There’s a clue early on, in the Magic Theatre’s verse production of Shakespeare’s “Macbeth” as “translated” by Migdalia Cruz, to just how internal, how brooding, how complex actor Catherine Castellanos will be as the titular, would-be king: “Is this a dagger I see before me?” she wonders. She’s mumbling to herself, she knows it’s not a real dagger, it’s just her mind playing tricks.
The real horror will come later.
And thus Castellanos — as an initially ambivalent lesbian king married to Sarah Nina Hayon’s glamorous, intensely focused Lady Macbeth — paces herself, allowing momentum to propel her throughout this story of the ruthlessly ambitious, doomed pair and the devastation they leave behind when, inevitably, their time is up.
This “Macbeth” is set in 1970s New York, with scenic designer Carlos-Antonio Aceves’ detailed, grungy street set, Alina Bokovikova’s assortment of modern costumes — Lady Macbeth’s leopard-print attire and aggressive high heels are on the nose — and the cast’s meandering Noo Yawk accents.
The production is part of Play On Shakespeare!, a program in which established playwrights create new versions of scripts that, without many significant changes, slightly revise the plays for modern ears.

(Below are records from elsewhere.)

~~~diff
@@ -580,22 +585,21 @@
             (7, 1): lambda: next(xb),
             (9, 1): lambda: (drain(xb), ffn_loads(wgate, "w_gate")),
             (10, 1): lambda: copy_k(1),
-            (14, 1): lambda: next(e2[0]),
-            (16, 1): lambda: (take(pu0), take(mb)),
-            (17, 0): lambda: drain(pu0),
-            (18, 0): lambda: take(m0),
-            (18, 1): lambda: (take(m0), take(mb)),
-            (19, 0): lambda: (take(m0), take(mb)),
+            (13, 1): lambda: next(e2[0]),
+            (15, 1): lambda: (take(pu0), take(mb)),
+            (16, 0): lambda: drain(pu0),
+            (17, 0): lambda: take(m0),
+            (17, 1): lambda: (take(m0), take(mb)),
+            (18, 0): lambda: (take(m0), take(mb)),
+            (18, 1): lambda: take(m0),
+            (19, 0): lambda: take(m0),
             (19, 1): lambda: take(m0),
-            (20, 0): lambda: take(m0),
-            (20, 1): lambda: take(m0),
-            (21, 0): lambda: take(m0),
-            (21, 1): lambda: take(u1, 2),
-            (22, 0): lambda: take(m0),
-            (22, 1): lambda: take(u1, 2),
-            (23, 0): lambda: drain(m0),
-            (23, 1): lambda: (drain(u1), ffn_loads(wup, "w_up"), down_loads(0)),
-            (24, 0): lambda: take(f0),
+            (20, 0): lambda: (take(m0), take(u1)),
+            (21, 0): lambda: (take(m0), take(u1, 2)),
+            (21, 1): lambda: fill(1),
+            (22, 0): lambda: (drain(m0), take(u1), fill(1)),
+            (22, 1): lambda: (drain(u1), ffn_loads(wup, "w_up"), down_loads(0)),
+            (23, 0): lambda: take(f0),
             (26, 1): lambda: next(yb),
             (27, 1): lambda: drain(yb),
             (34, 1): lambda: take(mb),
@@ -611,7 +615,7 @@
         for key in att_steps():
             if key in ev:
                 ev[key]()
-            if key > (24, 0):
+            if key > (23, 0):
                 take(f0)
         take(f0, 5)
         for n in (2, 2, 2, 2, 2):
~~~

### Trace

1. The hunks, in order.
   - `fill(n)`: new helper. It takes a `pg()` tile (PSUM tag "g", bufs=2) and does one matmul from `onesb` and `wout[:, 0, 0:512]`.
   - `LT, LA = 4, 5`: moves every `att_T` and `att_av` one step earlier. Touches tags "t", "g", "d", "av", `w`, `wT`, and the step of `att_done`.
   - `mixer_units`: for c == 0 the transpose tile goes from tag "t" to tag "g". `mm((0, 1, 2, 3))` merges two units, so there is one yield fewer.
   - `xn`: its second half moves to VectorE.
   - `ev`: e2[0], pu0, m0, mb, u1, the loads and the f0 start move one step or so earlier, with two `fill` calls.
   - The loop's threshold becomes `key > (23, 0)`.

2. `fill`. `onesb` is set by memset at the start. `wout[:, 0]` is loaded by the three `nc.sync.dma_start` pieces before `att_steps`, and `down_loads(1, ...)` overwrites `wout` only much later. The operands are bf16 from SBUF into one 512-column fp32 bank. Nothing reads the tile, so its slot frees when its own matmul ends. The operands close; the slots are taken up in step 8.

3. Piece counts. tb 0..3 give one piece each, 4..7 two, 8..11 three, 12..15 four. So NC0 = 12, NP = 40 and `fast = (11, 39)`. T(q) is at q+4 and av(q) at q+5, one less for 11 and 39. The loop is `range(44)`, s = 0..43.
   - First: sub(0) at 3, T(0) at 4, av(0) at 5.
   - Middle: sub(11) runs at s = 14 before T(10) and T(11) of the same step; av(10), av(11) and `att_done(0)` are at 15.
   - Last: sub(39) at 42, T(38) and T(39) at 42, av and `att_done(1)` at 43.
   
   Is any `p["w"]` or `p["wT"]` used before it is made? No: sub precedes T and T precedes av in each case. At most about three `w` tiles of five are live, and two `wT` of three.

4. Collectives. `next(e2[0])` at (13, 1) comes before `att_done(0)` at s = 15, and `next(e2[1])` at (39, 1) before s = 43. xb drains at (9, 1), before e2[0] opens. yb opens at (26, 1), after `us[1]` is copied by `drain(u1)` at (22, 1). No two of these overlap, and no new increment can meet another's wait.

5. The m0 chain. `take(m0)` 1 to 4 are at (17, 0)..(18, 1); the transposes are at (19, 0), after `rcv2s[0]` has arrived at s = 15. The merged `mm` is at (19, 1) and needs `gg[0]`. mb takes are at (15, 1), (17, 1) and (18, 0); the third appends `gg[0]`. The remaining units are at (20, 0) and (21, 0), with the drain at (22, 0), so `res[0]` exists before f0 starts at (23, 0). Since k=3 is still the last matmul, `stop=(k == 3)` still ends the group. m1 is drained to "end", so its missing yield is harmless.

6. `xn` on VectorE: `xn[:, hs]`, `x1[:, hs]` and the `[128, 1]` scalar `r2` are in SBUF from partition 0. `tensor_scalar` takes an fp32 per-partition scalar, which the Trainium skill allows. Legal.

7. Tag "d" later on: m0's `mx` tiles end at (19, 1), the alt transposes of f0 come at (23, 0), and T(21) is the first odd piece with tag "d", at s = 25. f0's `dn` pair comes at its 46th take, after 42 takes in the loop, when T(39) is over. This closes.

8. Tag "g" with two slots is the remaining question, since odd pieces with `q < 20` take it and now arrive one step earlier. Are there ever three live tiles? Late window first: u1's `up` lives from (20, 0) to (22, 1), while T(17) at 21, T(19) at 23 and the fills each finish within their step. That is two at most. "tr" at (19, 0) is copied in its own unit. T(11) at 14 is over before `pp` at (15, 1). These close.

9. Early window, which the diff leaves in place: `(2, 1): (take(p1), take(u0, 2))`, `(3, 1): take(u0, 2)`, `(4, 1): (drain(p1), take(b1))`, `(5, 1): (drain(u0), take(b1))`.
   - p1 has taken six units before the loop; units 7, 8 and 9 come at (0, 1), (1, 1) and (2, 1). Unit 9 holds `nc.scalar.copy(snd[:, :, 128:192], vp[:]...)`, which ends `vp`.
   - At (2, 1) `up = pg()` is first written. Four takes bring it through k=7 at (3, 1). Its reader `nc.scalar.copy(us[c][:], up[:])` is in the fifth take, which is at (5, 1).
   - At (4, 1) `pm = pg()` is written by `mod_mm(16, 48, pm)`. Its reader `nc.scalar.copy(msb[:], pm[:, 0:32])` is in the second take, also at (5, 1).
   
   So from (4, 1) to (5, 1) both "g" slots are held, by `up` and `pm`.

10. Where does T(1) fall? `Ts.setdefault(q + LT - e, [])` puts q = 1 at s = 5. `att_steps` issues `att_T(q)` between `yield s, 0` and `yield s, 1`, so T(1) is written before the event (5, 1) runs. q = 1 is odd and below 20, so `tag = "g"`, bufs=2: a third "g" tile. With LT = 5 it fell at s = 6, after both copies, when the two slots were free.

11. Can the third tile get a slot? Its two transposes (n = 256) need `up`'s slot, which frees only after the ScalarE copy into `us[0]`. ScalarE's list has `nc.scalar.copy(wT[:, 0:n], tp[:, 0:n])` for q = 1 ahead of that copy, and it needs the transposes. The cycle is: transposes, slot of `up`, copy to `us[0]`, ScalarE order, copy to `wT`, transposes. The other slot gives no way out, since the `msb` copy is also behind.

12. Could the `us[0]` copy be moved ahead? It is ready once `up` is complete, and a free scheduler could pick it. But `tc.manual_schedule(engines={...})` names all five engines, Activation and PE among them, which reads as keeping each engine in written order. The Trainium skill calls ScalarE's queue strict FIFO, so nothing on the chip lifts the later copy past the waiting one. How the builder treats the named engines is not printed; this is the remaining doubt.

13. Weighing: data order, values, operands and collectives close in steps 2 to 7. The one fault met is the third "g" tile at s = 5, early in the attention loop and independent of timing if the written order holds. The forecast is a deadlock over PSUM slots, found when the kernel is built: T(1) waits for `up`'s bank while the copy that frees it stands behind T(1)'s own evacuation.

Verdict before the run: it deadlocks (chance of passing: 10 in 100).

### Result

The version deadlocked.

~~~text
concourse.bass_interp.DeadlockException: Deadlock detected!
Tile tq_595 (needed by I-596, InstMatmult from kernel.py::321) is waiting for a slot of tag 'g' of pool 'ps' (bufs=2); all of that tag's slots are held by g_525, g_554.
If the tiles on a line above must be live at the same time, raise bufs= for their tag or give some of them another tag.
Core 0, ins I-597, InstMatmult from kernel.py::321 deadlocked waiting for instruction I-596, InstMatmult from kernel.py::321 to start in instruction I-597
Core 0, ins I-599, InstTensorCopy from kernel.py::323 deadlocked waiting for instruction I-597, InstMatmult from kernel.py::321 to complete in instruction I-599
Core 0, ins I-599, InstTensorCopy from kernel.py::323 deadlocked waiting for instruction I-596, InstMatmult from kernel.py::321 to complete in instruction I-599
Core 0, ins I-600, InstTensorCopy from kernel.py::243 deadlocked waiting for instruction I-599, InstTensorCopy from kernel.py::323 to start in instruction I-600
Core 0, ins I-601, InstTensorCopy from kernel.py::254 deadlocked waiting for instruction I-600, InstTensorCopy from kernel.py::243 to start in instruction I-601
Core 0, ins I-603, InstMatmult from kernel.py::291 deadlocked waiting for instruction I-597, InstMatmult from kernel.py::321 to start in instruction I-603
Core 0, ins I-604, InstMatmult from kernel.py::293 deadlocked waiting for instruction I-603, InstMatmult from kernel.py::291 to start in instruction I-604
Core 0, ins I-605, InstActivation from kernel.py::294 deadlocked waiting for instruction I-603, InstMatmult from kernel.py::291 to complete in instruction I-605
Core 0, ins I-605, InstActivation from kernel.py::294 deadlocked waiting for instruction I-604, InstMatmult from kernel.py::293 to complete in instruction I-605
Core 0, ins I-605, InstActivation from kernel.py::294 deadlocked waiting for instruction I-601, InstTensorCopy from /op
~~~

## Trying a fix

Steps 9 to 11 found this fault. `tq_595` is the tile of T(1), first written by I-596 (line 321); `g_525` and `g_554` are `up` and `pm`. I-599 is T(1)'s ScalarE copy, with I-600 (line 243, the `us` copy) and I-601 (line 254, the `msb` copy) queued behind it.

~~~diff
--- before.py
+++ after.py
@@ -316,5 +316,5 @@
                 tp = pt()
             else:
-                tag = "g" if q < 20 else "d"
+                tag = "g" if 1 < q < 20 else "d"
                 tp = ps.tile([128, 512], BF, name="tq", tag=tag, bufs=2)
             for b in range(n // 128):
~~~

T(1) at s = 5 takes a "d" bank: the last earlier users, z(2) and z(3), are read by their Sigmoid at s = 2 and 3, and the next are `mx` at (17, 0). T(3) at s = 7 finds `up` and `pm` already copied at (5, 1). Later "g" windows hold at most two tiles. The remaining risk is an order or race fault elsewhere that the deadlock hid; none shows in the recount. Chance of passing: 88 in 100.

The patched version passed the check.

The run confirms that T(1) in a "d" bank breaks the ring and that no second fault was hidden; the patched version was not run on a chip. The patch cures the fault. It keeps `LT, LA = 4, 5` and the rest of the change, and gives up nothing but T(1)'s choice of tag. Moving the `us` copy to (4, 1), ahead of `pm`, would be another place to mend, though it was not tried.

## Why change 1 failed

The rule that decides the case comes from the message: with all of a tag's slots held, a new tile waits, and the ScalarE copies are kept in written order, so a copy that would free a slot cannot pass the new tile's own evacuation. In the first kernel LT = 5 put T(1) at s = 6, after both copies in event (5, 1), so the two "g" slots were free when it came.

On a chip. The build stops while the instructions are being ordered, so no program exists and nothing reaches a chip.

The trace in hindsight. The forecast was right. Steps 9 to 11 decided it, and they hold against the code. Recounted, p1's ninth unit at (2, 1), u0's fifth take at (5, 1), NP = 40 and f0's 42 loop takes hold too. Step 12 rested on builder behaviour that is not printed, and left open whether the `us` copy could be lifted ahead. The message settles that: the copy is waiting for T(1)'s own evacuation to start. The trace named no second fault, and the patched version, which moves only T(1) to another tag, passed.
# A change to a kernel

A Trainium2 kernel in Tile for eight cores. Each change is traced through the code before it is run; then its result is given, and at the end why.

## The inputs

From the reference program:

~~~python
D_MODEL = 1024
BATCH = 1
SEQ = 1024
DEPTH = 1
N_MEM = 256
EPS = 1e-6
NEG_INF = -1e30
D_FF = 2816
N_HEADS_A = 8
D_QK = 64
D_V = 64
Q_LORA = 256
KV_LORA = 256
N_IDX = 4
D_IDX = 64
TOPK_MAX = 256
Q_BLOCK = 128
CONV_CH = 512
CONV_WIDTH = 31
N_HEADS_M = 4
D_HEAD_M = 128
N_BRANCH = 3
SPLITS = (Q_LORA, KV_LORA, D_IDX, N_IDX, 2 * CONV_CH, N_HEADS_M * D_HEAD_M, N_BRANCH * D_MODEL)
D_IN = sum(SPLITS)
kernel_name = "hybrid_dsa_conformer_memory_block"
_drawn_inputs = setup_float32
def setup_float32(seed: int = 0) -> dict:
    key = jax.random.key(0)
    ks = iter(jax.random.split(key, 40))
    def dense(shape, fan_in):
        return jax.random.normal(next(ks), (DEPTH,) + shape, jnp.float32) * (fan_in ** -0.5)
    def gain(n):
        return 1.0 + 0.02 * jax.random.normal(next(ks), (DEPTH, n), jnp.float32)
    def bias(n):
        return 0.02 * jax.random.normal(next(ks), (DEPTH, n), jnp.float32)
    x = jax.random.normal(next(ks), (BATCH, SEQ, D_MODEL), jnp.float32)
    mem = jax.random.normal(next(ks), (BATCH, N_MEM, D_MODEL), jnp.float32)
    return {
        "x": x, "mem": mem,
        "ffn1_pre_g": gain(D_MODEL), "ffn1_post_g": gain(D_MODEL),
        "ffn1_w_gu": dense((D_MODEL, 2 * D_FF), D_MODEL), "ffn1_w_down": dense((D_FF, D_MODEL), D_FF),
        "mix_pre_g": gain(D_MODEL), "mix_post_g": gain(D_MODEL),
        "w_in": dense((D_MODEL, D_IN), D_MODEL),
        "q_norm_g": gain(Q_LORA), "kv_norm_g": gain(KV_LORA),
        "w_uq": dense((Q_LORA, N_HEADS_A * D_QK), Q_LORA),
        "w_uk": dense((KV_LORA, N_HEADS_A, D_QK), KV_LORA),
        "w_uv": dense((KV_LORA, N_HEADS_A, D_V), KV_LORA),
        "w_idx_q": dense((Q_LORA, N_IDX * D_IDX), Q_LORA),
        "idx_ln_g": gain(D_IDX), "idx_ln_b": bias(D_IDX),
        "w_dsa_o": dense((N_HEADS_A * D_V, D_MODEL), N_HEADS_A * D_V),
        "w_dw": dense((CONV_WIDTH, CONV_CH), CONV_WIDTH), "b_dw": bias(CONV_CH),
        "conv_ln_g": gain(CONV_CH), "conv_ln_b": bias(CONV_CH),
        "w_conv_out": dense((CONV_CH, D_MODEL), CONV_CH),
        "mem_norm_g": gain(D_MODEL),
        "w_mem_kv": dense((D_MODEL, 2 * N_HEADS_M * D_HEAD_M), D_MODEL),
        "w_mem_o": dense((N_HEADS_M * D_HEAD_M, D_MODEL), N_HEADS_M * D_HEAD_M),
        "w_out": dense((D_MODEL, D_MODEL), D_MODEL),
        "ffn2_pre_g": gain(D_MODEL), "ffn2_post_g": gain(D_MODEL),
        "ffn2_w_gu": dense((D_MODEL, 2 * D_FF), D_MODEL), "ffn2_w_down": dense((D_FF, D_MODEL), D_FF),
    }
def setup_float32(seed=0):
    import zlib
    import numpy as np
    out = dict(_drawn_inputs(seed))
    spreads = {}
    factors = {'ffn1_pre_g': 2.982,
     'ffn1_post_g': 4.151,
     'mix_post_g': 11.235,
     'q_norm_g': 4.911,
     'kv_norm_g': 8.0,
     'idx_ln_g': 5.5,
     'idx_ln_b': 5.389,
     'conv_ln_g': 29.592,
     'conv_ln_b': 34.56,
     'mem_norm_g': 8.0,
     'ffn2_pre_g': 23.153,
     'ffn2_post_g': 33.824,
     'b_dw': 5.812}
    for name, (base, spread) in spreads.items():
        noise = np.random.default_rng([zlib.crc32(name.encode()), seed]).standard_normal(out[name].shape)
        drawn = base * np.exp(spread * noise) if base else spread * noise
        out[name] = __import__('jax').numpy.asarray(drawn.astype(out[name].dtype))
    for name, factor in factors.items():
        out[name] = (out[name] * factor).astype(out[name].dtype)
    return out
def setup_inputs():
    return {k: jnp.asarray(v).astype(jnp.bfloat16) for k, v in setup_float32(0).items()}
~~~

Unless you’re a Shakespeare scholar, you’re not likely to notice the difference, except that the text is much more understandable.
Cruz originally created “Macbeth” for the Oregon Shakespeare Festival, but this rewritten version is specifically for the Magic, directed by longtime Magic associate Liam Vincent. It plays out as one long, 95-minute, one-act.
It’s entrancing from the very beginning, when Macbeth and her pal Banquo meet the creepy-comical weird sisters, a sort of stoned street trio, wafting about in green fright wigs. From their seemingly auspicious prophecy to the very funny drunk-porter scene with comic genius Danny Scheie directly engaging the audience, and on through a series of bloody murders, this production draws viewers right in.
And from Macbeth’s initial bemused reaction to the witches’ prophecy to Lady Macbeth’s ecstatic glee to her “Unsex me here” plea to the cosmos (Hayon’s intensity never falters), the fate of the various characters takes on a life of its own, a sort of runaway train.
Thanks to director Vincent and an excellent cast, with Castellanos as a sort of true north star whose ambivalence is visceral, the intensity slowly builds. (“Macbeth” is full of well-known soliloquies, and Castellanos never overdramatizes them, as in her dry-eyed, philosophical “Tomorrow and tomorrow and tomorrow…”)

About the cast: Just as Shakespeare’s players were men playing women, in this group (which includes Juan Amador as Macduff and Kina Kantor as his wife, Brian Rivera as King Duncan, plus a few children), some male roles are played by women — but they’re played as women, such as Nora el Samahy as likeable, fated female Banquo.
This “Macbeth” forces you to keep watching every second as things take their inevitable course — and as, in a startling and clever touch, a modern version of warning bells signals a grim future.